When converting json to columns in R using jsonlite, I came across a bug where the column values were in the wrong columns. I tried replicating it -
R> dt <- data.table(id = 1:2,
json = c('{"user": "xyz2", "weightmap": "w1", "domains": "d1"}',
'{"weightmap": "w2", "user": "abcd", "domains": "d2"}'))
R> dt[,fromJSON(json),.(id)]
id user weightmap domains
1: 1 xyz2 w1 d1
2: 2 w2 abcd d2
From what I understand, jsonlite picks the keys from the first row and expects the json in all rows to be in the same order.

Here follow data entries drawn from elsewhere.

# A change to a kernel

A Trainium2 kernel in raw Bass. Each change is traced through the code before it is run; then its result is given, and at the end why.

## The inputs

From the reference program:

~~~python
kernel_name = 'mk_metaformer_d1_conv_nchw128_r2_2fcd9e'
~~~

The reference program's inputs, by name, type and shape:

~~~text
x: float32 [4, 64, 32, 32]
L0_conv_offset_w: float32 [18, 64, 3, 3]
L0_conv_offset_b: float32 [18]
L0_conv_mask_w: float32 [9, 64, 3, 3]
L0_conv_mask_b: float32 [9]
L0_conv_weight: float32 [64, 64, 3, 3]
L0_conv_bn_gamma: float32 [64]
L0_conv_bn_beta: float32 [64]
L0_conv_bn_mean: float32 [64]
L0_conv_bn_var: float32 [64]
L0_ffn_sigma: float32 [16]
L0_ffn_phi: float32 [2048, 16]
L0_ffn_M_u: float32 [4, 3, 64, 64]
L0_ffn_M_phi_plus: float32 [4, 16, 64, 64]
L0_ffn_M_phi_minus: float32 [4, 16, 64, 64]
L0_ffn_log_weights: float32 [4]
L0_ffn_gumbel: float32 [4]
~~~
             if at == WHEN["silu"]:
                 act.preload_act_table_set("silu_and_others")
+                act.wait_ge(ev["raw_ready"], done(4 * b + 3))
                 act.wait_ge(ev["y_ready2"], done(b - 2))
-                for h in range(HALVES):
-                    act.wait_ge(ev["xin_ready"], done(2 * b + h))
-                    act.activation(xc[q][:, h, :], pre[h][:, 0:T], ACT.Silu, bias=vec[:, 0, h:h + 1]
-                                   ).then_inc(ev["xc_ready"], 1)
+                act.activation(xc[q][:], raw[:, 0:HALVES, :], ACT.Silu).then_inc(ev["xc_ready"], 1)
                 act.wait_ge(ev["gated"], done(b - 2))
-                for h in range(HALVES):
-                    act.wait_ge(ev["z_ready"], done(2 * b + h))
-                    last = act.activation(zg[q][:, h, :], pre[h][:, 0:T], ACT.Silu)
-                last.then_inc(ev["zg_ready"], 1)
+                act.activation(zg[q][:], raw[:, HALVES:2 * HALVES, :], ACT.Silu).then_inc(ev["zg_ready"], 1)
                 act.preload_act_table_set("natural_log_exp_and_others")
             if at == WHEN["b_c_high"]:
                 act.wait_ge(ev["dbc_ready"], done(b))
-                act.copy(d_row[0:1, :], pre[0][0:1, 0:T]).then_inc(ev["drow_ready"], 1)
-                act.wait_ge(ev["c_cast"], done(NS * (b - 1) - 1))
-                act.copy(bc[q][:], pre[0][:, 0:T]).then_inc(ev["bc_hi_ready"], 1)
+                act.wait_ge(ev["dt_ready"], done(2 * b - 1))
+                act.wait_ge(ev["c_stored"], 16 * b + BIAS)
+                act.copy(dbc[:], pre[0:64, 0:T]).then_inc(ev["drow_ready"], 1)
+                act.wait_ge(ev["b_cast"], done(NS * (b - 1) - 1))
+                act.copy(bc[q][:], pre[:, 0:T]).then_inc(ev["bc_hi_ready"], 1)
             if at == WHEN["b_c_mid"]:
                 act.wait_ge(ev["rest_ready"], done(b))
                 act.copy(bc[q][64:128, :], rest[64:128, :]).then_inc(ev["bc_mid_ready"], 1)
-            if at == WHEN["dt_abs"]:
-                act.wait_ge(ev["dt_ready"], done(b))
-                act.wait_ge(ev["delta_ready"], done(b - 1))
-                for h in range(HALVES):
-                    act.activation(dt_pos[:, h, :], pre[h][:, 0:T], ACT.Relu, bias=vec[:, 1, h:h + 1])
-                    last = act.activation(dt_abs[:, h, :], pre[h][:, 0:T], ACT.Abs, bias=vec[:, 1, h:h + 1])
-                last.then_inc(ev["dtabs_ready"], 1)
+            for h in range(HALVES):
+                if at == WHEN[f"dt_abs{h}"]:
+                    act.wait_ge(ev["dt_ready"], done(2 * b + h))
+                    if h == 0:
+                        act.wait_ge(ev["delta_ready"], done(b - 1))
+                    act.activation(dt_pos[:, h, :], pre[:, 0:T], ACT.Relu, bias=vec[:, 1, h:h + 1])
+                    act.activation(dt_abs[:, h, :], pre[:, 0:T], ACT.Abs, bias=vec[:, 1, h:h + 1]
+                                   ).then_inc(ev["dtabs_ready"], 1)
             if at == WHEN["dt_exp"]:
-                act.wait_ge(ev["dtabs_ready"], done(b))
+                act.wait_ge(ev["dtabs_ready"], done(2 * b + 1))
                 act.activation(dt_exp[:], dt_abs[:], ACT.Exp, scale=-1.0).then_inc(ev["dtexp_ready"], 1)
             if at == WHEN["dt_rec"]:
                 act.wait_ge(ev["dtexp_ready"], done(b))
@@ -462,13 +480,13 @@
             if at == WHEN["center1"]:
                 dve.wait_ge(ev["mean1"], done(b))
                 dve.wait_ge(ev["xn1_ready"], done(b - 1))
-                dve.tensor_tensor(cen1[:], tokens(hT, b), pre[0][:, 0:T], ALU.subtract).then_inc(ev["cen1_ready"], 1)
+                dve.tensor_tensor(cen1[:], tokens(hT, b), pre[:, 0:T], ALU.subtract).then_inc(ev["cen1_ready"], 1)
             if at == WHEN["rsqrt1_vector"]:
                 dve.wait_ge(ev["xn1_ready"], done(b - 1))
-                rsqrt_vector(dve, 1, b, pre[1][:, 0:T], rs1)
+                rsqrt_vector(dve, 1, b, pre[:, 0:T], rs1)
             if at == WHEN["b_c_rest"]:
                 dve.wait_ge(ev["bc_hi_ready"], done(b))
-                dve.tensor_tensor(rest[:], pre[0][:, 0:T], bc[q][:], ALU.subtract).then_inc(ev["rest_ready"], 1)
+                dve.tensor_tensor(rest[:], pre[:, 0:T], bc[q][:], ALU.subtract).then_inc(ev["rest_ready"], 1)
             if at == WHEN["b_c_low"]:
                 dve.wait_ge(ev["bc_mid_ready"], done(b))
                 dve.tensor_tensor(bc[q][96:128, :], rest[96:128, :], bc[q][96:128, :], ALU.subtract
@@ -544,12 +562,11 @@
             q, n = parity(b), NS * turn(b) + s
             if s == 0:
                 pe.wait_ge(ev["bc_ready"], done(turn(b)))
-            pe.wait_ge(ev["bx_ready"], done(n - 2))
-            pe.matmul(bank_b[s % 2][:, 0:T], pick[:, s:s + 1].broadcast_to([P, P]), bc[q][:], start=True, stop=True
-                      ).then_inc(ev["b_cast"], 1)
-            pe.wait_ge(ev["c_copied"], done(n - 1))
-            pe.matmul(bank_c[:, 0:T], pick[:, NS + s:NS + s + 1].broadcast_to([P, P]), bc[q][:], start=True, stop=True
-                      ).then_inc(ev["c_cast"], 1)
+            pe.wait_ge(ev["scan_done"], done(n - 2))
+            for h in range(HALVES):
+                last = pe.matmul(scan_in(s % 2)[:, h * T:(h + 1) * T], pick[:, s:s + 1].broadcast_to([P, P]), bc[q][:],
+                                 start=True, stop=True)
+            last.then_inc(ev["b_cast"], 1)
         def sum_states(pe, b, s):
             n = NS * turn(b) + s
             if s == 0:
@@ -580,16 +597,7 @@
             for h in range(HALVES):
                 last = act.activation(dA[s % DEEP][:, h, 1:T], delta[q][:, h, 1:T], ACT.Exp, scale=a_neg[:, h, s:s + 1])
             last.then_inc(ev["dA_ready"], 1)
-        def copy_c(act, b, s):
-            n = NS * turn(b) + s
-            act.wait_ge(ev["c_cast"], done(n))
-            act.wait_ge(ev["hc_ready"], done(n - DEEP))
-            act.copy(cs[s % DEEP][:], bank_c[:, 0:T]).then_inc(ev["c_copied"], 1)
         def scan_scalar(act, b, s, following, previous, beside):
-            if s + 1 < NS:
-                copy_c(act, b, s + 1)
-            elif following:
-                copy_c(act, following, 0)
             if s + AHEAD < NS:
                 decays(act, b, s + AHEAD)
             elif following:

I also tried this with different datatypes. Eg. If weightmap
was a complex datastructure like a list or another nested json, it would fail saying the columns types are not consistent.
Is this expected behavior ? Should'nt it always read from the keys and split to cols ?
Is there a way to make jsonlite parse the json correctly ?
I wonder if this is a "bug" in data.table
, where it is internally treating each as a list
instead of a data.frame
with names that need to be aligned. We can force it this way:
dt[, c(.SD, rbindlist(lapply(json, jsonlite::fromJSON), use.names=TRUE))][, json := NULL][]
# id user weightmap domains
# <int> <char> <char> <char>
# 1: 1 xyz2 w1 d1
# 2: 2 abcd w2 d2
If there is any complexity, what happens depends on the structure. For example, if a weightmap
is a list, then
dt <- data.table(id = 1:2,
json = c('{"user": "xyz2", "weightmap": ["w1","w2"], "domains": "d1"}',
'{"weightmap": "w2", "user": "abcd", "domains": "d2"}'))
dt[, c(.SD, rbindlist(lapply(json, jsonlite::fromJSON), use.names=TRUE))][, json := NULL][]
# Warning in as.data.table.list(jval, .named = NULL) :
# Item 1 has 2 rows but longest item has 3; recycled with remainder.
# Warning in as.data.table.list(jval, .named = NULL) :
# Item 2 has 2 rows but longest item has 3; recycled with remainder.
# id user weightmap domains
# <int> <char> <char> <char>
# 1: 1 xyz2 w1 d1
# 2: 2 xyz2 w2 d1
# 3: 1 abcd w2 d2
which achieves an "unnesting" (noisily).